“She Just Disappeared”

Of course it was “Mariela*” who didn’t show up to SutiSana to work, our youngest artisan barely out of her teens, already a mom of her own two children and raising her orphaned brother.

Mariela* is everyone’s little sister.  Despite the horrific physical and sexual abuse she experienced being the child of generational prostitution and being trafficked herself, Mariela* is the playful ray of sunshine in our SutiSana workshop.  She giggles at her own sly jokes, links arms with anyone willing to share one, and is constantly flabbergasted by the family atmosphere of the SutiSana workshop after the Brazilian sweatshop where she worked 12 hours a day.

She just had a powerful experience with God during our Word Made Flesh retreat, and had come off of that mountaintop experience proclaiming, “God spoke to me for the first time in my life!  I heard Him!”

And now, less than 24 hours later, she had disappeared and turned off her cell, leaving her kids and brother with her deadbeat boyfriend.

We dropped to our knees in prayer for her that day.  And the next.  And the next.

Surely she would show up on Monday, after a weekend to collect her thoughts.

She did not.  If she didn’t show up in two days, SutiSana would be legally required to fire her.  We were running out of time.

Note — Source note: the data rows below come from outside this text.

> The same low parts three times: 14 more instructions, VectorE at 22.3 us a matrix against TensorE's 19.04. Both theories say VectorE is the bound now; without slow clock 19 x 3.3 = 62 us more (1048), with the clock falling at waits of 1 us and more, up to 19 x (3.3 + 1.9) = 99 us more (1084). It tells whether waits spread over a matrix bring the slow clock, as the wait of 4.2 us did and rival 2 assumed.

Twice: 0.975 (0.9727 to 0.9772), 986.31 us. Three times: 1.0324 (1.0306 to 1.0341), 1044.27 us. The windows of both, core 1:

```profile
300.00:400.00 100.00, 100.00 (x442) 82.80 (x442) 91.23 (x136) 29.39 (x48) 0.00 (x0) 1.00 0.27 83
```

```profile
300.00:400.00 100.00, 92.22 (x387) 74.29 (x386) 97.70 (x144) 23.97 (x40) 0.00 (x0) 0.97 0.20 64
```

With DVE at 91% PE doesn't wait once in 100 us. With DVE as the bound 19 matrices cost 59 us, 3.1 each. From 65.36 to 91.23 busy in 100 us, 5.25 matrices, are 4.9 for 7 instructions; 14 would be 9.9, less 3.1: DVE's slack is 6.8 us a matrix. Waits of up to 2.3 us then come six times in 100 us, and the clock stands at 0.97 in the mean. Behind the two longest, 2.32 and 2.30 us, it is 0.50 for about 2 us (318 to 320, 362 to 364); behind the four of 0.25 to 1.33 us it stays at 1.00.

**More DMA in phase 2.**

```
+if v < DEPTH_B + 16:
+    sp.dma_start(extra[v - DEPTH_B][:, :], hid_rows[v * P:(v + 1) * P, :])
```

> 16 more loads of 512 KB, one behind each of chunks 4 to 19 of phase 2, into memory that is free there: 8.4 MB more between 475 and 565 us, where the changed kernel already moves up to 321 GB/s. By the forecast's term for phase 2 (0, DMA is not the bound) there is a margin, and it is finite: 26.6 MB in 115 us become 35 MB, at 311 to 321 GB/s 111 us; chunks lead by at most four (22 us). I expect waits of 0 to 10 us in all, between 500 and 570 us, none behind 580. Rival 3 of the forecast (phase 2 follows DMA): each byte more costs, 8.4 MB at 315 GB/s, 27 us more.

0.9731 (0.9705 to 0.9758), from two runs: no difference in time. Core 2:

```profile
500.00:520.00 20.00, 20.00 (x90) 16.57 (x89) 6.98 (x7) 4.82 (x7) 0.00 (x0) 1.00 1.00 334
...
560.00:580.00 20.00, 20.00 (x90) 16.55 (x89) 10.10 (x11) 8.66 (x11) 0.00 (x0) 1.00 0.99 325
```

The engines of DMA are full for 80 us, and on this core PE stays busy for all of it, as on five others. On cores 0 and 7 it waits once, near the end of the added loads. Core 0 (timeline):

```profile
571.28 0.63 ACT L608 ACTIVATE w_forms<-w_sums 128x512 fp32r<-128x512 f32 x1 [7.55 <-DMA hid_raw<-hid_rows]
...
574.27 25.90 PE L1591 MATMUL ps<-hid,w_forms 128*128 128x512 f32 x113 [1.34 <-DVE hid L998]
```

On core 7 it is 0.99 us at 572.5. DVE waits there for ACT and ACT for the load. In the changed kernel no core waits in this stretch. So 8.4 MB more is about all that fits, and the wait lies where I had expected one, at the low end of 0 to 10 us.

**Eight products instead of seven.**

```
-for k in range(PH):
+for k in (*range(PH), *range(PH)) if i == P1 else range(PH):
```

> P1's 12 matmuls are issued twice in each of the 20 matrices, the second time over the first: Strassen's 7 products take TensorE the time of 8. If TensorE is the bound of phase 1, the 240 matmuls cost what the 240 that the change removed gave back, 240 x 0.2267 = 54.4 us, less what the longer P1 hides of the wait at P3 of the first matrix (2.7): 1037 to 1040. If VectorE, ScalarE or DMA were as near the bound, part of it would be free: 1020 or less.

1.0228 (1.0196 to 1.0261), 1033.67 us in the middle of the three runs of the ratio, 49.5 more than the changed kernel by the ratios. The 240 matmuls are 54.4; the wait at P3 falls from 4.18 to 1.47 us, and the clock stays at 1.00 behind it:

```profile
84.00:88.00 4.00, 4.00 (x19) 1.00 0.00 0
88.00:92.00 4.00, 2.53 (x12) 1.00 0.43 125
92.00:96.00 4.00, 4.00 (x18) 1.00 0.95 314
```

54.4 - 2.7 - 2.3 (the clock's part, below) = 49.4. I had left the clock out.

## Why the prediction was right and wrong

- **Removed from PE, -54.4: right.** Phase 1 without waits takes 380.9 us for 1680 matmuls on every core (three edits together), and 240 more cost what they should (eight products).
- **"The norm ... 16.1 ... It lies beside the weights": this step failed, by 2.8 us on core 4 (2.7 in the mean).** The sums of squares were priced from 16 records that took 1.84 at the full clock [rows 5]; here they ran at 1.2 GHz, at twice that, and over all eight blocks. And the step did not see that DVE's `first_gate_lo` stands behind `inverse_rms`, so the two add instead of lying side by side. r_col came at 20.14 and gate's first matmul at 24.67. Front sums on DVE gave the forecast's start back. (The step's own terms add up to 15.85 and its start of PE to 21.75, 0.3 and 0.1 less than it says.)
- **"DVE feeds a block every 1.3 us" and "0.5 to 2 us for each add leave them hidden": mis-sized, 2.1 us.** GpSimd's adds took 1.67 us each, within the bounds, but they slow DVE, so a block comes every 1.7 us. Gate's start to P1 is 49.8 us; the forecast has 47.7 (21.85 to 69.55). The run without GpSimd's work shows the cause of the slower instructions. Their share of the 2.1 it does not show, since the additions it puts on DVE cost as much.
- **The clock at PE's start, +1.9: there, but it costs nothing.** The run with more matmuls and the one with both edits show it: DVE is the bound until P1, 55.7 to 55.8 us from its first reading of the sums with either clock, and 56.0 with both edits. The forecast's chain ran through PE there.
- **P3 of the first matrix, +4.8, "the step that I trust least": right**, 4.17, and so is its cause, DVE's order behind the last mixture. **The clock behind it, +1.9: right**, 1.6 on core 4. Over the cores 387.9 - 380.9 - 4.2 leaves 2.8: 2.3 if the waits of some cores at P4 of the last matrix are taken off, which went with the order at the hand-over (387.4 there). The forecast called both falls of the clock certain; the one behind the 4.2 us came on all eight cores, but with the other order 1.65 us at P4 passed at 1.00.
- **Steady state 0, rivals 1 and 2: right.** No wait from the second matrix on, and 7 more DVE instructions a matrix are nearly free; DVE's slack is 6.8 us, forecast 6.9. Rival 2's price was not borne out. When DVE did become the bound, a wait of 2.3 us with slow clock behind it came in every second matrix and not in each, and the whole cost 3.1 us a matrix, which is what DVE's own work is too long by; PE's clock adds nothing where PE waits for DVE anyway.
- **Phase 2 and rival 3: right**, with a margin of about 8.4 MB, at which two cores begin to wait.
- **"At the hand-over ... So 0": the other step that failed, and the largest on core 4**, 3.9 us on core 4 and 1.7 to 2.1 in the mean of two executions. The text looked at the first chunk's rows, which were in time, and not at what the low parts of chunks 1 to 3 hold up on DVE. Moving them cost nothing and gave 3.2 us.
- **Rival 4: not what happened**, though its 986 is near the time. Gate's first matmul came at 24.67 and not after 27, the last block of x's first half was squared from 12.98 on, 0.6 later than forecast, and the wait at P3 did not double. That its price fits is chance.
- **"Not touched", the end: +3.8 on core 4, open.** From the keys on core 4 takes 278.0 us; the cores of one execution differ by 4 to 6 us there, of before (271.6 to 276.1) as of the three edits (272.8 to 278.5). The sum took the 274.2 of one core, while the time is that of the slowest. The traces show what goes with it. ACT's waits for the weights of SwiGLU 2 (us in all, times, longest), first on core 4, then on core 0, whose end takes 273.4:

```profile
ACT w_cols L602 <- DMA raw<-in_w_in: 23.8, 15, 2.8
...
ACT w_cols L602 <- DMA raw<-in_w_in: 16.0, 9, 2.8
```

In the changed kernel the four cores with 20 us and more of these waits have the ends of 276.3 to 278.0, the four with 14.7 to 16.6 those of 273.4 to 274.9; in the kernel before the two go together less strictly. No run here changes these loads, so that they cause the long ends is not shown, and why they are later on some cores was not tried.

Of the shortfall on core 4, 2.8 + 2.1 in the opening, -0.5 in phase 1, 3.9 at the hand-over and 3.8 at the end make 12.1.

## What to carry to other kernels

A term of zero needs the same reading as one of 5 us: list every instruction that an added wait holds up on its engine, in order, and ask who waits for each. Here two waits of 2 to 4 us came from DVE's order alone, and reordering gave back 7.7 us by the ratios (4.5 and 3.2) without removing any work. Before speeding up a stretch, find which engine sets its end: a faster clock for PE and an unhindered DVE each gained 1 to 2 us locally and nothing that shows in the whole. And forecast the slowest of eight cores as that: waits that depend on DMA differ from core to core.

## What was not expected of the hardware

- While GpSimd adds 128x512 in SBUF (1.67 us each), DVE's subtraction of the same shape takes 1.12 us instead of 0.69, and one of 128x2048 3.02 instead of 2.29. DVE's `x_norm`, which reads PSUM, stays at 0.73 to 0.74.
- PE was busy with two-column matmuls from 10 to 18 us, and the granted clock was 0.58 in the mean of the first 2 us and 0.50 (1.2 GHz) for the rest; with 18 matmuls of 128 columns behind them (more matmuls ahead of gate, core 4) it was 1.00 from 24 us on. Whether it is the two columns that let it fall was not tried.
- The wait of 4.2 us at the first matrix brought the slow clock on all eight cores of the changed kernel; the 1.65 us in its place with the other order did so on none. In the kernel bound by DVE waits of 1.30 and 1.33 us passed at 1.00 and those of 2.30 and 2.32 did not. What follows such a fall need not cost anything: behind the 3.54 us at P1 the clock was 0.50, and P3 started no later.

But then she called her aunt, who also works in SutiSana, and her aunt encouraged her to just come in and talk.  So she showed up, and quietly asked to talk to our business manager.  And then she went upstairs and intentionally met with the coordinator of her kids’ program.  And then she talked to her therapist.  And also her social worker.

And then, she was back!  Like any addict who falls off the wagon or any prodigal hobbling back to her father, she was battling a landslide of shame and self-recrimination.  She ducked her head and shyly submitted to our bear hugs, but her eyes looked tired and a bit haunted.

Meanwhile, I was blinking away tears and thinking, “This girl is my hero.”  I’m pretty sure that if I was running away from my trauma-ridden past and taking care of three children while working full-time, I would have just kept running.  I cannot imagine the strength it took her to stop, take a deep breath, and turn back towards the overwhelming stress and crush of her life.

Mariela* is an orphan, barely twenty years old, who is raising three children without having had any childhood to speak of herself.  As long as we in SutiSana and Word Made Flesh can be her stability, her structure, her support, and her family, we will be, welcoming her home with open arms as many times as it takes.

By: Cara Strauss Contreras, SutiSana Co-Founder

*Name changed for respect and privacy.